Layer thickness in the range of about 0.3 - 5 microns is applied.

21. The method according to any one of claims 15 to 20, characterized in that an area is structured out of the ferroelectric material (12), which has a lateral extent in the range of about 0.5 - 10 microns.

22. The method according to any one of claims 15 to 21, characterized in that the electrically conductive layer (10) is applied in a smaller layer thickness than the ferroelectric layer (12).

23. The method according to any one of claims 15 to 22, characterized in that electrically conductive material (18) is arranged on the ferroelectric material (12).

24. The method according to any one of claims 15 to 23, characterized in that on the ferroelectric material (12) arranged electrically conductive material (18) is removed.

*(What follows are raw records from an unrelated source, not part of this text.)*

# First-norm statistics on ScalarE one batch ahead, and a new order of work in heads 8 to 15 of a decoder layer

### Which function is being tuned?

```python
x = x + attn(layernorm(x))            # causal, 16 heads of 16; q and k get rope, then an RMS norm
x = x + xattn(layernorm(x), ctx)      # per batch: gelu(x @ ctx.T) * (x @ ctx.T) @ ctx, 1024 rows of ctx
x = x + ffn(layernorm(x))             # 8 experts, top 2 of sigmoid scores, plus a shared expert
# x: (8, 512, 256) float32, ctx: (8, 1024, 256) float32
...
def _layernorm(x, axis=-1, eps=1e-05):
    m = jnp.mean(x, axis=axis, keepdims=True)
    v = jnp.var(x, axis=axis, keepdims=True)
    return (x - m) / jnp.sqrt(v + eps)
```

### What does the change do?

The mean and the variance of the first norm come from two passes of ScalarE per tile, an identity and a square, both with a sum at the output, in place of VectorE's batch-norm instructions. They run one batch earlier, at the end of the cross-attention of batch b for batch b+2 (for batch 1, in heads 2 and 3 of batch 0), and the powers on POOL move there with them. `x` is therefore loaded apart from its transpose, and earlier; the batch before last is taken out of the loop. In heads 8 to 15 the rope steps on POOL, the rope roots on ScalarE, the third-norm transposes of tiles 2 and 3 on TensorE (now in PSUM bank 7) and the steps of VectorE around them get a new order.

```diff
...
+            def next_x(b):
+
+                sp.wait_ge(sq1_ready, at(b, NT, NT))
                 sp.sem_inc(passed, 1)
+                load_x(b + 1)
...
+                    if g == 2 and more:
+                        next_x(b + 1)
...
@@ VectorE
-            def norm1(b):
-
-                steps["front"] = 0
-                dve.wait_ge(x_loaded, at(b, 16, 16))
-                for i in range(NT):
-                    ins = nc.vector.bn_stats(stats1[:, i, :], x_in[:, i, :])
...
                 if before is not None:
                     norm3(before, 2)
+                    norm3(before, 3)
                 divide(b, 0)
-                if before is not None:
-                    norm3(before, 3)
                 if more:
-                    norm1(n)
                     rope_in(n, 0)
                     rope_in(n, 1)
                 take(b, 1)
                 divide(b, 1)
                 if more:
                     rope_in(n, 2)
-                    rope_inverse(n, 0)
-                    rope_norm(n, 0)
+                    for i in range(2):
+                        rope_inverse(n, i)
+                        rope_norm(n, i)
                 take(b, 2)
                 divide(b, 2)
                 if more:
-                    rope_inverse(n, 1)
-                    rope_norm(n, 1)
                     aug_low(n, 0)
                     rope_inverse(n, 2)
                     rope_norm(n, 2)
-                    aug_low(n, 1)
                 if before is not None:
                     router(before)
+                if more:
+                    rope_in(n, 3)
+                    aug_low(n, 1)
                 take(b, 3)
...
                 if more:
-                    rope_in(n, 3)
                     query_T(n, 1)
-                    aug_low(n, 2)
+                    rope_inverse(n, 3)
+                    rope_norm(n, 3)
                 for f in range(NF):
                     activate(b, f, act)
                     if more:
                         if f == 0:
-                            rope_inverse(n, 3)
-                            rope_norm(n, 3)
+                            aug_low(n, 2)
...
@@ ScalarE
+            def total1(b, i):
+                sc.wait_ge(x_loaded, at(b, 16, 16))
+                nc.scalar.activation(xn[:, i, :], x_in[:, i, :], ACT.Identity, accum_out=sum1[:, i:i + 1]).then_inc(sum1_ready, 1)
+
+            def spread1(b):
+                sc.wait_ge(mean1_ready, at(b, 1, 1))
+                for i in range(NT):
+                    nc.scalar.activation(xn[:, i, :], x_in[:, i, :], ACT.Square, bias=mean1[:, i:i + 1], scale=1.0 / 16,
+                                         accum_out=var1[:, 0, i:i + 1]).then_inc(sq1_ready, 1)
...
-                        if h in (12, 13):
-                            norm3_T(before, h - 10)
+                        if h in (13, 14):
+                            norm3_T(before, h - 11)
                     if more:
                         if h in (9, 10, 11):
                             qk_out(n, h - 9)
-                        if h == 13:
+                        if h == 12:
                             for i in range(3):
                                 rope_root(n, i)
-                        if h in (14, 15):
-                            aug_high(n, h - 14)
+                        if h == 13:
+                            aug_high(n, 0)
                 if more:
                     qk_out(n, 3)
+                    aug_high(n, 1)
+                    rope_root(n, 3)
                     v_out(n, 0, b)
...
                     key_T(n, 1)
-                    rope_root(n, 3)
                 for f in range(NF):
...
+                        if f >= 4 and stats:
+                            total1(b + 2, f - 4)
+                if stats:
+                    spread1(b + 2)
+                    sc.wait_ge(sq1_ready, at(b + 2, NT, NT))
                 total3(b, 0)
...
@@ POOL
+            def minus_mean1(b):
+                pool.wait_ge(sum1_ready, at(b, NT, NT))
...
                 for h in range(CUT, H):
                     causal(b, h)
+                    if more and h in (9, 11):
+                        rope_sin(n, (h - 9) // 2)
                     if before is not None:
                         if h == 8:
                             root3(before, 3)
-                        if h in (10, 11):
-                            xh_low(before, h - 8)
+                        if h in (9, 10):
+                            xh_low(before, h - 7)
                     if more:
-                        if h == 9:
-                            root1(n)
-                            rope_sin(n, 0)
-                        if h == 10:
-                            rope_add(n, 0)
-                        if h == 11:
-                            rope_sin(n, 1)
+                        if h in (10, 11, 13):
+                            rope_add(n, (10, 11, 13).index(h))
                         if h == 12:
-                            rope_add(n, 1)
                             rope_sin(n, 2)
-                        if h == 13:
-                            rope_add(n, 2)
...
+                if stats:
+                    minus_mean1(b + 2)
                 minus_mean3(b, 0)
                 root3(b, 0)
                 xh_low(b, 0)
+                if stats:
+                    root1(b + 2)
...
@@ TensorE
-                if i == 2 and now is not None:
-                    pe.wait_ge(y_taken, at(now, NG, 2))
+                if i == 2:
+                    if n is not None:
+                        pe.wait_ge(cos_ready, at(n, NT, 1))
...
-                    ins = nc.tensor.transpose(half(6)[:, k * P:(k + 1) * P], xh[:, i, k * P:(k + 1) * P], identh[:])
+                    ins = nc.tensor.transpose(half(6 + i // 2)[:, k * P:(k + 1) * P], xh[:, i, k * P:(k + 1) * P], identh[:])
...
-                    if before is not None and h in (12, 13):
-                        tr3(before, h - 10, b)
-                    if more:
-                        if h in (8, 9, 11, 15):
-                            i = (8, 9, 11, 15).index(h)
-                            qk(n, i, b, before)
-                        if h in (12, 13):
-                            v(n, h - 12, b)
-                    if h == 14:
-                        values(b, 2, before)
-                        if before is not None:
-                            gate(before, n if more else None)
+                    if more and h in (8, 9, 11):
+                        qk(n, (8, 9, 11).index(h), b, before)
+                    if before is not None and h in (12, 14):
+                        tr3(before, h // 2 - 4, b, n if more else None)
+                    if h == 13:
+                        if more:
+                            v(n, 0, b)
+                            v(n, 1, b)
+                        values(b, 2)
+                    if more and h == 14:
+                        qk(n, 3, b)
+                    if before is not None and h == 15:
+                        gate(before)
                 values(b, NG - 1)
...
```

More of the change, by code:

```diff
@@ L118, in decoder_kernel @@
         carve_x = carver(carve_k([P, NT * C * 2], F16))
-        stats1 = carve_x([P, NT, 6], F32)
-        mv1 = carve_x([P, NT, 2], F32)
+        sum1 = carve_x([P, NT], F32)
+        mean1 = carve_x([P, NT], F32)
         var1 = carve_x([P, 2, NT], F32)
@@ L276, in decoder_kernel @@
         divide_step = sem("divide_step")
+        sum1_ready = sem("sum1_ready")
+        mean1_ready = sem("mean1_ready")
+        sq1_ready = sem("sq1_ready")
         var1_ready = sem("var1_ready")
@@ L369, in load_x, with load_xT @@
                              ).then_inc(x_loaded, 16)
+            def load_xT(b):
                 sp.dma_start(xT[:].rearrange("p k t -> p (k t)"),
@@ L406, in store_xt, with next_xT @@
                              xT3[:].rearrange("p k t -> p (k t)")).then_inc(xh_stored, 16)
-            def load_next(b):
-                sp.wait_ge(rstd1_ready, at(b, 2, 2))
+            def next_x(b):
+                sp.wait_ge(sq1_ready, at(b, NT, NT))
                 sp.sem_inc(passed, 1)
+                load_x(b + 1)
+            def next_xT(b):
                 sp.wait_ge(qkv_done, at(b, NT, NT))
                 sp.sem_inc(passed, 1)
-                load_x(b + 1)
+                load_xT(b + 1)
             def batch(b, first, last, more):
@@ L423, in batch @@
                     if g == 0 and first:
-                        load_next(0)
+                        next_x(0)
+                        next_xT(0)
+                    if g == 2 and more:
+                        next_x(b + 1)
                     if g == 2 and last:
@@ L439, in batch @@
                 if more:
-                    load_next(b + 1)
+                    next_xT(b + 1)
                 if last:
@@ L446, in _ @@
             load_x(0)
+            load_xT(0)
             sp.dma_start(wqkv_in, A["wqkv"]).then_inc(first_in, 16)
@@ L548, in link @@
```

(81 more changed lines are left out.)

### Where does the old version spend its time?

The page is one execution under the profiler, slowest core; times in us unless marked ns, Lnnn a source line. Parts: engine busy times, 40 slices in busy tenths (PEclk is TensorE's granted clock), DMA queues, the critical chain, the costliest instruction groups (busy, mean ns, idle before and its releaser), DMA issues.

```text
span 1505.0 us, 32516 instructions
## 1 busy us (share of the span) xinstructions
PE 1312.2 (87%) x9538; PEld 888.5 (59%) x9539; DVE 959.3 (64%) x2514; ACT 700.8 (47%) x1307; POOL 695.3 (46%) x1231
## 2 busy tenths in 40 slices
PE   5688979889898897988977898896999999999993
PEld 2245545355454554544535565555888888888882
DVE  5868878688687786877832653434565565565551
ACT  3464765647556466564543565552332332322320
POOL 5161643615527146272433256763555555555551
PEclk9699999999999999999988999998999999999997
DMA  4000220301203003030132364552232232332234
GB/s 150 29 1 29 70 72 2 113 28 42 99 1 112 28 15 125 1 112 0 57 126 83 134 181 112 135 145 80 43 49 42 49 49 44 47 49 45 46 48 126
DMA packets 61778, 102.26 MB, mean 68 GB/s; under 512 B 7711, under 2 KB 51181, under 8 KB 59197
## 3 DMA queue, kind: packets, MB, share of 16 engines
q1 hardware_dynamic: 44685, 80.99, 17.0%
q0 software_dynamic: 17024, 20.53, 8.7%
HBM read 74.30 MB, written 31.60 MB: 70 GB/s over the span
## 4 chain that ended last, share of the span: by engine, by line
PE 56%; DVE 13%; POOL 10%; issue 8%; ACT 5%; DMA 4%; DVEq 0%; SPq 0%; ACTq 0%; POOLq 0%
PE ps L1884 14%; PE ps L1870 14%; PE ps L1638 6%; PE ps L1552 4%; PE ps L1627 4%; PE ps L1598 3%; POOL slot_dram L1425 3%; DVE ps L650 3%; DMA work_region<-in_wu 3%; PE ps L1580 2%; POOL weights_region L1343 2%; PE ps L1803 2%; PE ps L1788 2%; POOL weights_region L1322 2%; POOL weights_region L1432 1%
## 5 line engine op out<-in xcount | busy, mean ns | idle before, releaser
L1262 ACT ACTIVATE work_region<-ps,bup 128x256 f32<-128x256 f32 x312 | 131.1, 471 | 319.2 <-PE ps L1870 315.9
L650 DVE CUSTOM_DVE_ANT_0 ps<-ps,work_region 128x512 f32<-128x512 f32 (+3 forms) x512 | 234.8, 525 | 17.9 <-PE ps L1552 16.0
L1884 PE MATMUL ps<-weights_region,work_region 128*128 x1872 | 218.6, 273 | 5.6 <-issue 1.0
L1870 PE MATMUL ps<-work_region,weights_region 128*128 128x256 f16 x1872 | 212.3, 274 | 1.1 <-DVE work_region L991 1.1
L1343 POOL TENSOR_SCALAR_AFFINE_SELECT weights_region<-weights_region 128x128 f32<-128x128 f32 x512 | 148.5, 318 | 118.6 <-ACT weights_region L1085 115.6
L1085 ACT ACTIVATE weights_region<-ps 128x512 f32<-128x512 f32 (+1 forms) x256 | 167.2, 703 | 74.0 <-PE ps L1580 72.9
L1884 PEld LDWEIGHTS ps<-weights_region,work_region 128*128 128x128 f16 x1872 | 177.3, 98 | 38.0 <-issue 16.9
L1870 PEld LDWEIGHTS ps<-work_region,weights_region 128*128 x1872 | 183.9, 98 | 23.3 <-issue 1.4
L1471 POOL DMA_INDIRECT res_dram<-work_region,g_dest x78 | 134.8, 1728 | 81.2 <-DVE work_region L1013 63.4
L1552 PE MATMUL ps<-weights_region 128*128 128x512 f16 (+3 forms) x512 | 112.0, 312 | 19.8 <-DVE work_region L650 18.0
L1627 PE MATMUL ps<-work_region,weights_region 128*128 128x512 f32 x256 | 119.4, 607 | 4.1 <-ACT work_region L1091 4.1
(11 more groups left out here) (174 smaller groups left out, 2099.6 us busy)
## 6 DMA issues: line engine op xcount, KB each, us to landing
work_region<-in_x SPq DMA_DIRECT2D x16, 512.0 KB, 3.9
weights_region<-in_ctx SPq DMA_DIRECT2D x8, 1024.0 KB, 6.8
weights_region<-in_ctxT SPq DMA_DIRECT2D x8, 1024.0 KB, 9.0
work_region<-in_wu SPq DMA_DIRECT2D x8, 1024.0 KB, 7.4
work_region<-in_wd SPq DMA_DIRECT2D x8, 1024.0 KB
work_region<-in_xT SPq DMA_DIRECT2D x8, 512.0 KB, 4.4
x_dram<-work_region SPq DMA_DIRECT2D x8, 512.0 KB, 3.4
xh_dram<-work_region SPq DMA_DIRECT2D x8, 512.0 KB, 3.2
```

25. The method according to any one of claims 15 to 24, characterized in that the structuring is carried out by lithography and dry etching.

26. The method according to any one of claims 15 to 25, characterized in that the interruption (16) of the electrically conductive layer (10) is produced by etching.

27. The method according to any one of claims 15 to 26, characterized in that an interface between the ferroelectric material (12) and the electrically conductive material (10) is post-treated.